La vida está hecha de ausencias. Hay algunas que se hacen más pequeñas con el tiempo, que se dejan atrás, que se olvidan. La de mi abuelo, en cambio, se hizo cada vez más grande. Un día me pregunté si era posible ganarle a ese vacío. Me di cuenta de que escribo por eso: porque la única fuerza más grande que el olvido es la de las historias que contamos con el corazón.
Historias como la de Bruno y su abuelo. Historias que nos ayudan a entender que la única forma de no olvidar es haber amado sin prejuicios ni reproches.
Nací y crecí en Caja de Agua, Estado de México, donde hice de todo menos dibujar, hasta que un día me hicieron falta las palabras y fue entonces cuando los dibujos acudieron a mi rescate. Ahora —para expresarme— me han sobrado estas palabras y me han hecho falta más dibujos.

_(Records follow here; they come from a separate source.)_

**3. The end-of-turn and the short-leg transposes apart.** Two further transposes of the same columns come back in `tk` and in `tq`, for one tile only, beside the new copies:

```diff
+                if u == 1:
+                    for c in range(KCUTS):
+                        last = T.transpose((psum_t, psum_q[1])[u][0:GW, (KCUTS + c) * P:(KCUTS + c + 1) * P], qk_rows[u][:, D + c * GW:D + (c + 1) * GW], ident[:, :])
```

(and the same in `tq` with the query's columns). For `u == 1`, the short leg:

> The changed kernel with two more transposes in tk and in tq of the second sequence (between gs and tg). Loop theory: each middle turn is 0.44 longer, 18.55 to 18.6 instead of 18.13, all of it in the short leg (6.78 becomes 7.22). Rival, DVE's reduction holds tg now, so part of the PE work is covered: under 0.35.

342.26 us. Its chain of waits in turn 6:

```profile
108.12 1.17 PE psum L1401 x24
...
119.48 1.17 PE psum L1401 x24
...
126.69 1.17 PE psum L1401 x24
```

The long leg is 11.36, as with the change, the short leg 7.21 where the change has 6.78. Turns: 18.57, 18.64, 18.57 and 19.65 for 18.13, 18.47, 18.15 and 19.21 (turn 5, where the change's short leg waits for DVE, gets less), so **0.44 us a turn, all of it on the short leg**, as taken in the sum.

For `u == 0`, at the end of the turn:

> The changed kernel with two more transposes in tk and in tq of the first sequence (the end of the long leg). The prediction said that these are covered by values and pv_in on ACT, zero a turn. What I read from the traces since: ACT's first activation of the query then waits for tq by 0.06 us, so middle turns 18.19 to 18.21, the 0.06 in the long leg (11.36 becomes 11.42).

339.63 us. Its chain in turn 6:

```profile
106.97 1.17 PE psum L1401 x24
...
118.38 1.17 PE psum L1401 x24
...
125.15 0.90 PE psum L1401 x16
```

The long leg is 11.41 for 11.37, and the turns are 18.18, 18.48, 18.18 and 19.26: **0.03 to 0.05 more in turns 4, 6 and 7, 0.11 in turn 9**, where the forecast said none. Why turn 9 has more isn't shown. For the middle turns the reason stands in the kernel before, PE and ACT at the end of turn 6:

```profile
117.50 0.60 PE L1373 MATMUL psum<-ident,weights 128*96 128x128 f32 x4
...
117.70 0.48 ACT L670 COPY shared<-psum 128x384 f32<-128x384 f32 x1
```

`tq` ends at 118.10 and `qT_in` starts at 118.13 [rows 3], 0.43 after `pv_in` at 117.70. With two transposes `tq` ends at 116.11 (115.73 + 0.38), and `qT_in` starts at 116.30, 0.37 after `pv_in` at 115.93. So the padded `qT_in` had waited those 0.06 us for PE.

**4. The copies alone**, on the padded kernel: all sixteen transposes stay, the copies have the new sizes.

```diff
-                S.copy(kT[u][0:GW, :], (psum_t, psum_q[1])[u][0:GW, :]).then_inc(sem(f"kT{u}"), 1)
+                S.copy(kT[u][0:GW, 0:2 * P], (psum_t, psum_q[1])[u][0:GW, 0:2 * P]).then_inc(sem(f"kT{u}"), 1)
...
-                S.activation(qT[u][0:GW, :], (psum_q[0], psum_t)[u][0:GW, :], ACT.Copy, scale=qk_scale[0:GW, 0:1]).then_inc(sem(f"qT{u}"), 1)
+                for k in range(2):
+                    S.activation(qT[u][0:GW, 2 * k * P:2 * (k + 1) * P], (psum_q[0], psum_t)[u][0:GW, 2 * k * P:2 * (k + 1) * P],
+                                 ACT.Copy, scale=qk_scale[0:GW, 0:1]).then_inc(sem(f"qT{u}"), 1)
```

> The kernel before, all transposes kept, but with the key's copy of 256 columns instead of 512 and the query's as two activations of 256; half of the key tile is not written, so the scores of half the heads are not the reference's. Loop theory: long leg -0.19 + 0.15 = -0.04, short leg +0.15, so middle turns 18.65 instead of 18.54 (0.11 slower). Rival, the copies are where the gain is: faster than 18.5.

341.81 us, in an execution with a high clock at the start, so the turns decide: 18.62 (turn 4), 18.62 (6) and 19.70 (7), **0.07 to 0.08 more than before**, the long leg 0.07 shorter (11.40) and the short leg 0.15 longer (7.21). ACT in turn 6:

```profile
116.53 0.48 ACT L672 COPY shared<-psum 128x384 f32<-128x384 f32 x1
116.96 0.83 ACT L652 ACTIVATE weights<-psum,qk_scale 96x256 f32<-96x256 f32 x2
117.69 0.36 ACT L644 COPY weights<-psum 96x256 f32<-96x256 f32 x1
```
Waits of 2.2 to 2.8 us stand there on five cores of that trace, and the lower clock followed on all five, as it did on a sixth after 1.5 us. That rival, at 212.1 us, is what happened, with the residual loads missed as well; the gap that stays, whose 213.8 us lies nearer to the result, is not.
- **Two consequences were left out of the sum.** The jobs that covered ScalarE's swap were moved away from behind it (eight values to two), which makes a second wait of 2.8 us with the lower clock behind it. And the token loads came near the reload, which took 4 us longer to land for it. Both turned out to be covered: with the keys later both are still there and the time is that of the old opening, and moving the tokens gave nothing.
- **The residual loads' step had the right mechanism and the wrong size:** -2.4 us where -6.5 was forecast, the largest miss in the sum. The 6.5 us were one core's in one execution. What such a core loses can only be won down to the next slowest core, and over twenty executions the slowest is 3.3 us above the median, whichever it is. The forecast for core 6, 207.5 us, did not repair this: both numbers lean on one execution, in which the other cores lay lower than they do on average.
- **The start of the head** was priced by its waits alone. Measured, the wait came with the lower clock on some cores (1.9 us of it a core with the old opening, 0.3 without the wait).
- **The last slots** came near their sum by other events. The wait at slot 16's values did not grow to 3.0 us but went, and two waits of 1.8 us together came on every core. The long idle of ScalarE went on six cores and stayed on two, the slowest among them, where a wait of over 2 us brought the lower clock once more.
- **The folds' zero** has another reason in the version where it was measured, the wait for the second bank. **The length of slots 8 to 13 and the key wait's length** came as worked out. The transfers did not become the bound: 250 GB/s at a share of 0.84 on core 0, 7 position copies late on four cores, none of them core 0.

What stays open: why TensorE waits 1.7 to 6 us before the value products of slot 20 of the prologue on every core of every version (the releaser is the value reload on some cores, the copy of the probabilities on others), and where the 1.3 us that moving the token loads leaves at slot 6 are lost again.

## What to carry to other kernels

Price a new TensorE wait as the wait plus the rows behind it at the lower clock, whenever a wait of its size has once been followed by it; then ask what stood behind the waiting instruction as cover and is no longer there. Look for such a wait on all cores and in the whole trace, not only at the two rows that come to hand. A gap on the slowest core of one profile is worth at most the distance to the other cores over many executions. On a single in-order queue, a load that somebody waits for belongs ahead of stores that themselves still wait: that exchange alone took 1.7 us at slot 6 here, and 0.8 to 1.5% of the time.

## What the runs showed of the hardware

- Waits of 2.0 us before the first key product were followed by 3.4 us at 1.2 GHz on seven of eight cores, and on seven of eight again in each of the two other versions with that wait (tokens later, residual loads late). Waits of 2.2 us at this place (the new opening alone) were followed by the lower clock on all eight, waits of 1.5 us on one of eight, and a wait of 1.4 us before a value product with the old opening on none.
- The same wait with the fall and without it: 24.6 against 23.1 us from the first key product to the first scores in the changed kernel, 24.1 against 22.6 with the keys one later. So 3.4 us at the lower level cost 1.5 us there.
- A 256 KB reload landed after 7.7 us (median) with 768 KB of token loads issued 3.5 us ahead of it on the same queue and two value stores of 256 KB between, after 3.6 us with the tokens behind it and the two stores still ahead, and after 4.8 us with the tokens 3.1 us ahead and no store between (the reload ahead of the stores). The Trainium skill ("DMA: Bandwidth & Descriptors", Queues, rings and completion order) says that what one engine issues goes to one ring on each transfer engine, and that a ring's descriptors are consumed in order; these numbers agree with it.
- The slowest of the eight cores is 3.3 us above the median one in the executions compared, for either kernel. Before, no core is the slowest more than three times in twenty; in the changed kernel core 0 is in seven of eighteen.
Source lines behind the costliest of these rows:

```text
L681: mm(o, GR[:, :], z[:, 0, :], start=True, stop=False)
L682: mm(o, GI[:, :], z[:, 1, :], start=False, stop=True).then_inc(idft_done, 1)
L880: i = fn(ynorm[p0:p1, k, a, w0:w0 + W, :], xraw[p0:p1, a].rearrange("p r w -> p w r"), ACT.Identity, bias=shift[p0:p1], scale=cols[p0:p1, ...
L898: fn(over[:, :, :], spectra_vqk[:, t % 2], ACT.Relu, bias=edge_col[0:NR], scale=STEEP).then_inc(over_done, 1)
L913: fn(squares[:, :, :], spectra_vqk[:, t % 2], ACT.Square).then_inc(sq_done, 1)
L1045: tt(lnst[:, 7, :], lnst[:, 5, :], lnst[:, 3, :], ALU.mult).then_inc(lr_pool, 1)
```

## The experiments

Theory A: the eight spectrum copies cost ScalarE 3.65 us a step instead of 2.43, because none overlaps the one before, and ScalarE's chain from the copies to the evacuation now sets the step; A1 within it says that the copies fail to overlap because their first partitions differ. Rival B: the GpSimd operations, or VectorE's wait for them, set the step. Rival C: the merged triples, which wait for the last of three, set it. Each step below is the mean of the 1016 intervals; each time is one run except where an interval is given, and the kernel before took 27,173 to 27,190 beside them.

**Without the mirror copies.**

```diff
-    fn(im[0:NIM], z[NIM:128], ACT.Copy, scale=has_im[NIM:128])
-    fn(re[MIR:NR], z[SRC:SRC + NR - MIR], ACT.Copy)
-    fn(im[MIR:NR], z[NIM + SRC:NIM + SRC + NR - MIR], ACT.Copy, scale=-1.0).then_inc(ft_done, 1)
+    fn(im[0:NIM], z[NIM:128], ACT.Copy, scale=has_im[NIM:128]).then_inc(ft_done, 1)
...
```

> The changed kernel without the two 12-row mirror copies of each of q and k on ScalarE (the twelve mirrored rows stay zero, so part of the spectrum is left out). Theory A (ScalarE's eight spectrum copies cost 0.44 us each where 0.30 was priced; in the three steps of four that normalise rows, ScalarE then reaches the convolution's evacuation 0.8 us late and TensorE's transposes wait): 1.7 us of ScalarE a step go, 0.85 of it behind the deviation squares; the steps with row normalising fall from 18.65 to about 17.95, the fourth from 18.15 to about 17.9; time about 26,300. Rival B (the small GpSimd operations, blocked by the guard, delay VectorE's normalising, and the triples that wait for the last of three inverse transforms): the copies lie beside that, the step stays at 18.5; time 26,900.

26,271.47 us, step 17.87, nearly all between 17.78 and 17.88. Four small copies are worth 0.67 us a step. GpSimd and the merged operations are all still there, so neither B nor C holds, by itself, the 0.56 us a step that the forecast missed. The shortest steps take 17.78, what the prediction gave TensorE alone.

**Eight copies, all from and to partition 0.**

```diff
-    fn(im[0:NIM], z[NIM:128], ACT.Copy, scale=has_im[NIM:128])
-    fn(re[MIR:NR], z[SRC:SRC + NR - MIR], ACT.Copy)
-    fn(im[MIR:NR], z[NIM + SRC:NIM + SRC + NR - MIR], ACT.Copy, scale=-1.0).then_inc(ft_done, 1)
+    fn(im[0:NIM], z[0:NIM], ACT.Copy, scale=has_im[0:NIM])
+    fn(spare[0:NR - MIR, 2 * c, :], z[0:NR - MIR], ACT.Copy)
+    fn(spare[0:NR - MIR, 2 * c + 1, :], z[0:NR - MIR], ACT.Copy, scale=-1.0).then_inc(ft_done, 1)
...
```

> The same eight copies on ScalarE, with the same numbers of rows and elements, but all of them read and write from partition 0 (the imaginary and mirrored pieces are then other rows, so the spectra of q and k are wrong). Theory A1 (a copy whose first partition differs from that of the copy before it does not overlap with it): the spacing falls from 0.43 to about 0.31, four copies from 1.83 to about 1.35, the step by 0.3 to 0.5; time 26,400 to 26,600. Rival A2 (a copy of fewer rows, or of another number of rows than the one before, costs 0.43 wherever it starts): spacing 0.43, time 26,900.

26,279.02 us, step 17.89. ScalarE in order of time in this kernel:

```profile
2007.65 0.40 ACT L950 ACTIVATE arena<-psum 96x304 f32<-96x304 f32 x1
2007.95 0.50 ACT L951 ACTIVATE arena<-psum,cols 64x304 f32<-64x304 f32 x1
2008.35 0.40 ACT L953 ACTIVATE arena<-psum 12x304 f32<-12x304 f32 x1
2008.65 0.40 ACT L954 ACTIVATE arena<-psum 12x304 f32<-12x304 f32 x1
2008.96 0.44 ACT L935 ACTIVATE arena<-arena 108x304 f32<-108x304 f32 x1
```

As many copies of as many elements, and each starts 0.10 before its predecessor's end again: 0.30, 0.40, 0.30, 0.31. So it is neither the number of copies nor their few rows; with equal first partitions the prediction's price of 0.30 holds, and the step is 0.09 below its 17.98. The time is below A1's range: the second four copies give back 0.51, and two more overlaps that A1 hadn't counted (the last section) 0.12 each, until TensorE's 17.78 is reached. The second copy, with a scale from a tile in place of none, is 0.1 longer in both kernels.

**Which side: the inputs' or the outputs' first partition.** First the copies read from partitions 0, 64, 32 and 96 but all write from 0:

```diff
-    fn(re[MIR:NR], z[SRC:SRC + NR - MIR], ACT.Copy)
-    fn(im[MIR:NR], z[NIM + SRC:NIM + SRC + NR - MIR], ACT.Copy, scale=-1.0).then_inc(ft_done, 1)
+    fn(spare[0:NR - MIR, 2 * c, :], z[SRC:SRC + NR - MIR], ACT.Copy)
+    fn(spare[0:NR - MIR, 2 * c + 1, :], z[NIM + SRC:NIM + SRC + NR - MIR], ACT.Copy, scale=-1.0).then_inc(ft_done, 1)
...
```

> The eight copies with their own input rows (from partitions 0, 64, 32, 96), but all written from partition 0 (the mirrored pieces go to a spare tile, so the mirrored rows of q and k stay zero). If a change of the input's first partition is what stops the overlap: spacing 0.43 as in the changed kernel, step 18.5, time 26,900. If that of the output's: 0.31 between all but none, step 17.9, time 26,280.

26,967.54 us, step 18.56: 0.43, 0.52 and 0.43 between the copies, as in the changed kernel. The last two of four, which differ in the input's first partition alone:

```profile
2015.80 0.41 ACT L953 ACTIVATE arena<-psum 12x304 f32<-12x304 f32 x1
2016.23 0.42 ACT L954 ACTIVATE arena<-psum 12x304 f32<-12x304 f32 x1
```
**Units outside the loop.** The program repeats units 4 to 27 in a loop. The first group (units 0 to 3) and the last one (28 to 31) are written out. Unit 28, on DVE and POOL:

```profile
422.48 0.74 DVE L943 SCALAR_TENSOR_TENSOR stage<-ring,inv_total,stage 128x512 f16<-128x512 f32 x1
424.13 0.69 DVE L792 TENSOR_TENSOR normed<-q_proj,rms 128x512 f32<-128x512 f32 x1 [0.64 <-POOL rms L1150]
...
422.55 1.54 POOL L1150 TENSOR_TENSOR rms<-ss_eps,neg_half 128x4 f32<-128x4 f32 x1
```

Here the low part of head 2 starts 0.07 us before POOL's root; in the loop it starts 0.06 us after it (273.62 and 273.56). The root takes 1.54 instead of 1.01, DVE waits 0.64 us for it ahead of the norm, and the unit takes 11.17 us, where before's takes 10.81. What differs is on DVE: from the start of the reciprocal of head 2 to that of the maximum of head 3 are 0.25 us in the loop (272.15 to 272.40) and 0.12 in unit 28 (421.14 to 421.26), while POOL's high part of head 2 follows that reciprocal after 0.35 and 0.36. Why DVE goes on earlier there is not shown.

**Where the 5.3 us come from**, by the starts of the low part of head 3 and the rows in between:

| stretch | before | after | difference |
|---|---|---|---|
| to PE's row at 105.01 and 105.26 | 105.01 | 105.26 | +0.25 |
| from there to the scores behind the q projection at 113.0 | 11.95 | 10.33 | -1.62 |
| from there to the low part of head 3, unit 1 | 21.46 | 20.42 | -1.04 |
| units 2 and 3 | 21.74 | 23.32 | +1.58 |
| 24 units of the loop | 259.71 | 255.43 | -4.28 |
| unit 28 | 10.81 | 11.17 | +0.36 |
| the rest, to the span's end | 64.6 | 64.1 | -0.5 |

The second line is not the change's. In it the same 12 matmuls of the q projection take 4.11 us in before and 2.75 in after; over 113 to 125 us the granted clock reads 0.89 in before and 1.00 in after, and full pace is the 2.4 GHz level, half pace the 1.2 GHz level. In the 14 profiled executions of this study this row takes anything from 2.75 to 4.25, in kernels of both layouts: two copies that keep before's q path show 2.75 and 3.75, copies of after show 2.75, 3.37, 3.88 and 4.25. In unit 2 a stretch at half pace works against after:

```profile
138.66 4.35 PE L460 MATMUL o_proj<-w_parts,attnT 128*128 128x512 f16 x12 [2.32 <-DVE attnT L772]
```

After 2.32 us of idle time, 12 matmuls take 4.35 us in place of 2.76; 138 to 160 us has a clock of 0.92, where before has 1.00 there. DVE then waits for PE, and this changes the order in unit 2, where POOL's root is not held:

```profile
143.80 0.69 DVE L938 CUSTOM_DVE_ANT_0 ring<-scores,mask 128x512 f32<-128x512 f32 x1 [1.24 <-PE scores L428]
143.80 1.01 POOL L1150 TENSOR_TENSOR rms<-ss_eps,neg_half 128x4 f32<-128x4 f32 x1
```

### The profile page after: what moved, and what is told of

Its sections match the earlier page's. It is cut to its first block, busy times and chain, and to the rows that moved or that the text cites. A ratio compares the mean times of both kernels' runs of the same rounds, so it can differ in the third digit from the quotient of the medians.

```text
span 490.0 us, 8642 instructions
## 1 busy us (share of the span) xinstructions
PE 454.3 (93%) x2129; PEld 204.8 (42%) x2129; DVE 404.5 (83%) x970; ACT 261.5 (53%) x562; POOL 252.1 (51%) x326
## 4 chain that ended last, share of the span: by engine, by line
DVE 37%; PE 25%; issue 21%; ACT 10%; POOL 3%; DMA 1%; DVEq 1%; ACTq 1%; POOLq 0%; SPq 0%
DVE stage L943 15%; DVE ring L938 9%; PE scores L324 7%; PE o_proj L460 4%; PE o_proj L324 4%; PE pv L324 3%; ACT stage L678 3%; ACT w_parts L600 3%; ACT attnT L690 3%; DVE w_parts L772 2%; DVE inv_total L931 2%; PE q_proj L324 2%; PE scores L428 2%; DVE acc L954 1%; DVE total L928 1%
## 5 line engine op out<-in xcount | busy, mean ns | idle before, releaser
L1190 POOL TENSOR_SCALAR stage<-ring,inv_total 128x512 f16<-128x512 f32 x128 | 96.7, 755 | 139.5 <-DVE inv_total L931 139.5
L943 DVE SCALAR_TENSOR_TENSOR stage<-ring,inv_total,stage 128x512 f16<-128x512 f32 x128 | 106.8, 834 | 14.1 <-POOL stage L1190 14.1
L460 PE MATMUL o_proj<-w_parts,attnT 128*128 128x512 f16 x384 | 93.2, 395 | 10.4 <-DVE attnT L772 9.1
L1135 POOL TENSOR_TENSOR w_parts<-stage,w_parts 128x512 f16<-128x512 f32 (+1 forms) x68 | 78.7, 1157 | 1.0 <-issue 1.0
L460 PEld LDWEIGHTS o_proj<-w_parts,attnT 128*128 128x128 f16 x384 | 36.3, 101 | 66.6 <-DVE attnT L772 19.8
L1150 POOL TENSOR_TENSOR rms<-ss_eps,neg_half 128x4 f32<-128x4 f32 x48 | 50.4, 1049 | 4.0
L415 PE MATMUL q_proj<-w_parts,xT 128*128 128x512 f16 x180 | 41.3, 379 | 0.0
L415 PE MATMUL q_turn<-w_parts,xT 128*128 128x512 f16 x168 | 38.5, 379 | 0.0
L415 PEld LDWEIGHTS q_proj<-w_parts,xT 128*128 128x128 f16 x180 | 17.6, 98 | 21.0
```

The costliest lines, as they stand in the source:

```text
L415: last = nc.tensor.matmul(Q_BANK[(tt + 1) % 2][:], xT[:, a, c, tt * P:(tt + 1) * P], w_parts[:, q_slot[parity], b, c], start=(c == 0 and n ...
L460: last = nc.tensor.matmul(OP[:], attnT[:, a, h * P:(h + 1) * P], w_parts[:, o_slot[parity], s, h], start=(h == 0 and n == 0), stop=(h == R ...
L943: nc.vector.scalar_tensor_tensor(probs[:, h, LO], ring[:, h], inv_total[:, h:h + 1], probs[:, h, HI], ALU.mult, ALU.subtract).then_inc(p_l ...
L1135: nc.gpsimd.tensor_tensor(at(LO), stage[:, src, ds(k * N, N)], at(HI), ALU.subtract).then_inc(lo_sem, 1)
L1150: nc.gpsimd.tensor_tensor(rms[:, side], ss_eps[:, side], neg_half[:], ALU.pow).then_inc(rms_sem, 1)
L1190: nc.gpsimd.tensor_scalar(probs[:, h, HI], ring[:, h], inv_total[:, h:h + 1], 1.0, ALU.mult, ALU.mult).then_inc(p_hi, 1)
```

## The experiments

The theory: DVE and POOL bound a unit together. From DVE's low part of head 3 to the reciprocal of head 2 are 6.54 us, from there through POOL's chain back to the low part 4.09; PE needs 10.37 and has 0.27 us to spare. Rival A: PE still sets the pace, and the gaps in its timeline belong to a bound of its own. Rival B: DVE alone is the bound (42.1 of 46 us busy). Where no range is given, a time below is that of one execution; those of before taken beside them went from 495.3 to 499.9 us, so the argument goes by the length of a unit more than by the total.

Siempre me encuentro rodeado de libros y revistas, aunque no en un contexto bibliotecario, sino más bien, estando en el puesto de revistas de mi abuela —ahora de mis papás— en donde pude redescubrir el poder que tienen las imágenes y el inolvidable olor a papel recién impreso.
Hoy, esos recuerdos se transforman en nostalgia, la cual no puedo describir pero sí ilustrar, donde lo cotidiano de la ciudad me acompaña en mi proceso. Y como el grafiti, esos recuerdos solo los borrará el tiempo.
Actualmente soy diseñador gráfico y un gran entusiasta de la tipografía, de la música, pero sobre todo, de las mandarinas y su permanente aroma que se queda impregnado en las manos. Aunque soy callado, nunca paso silencios incómodos junto a mi perro Tito.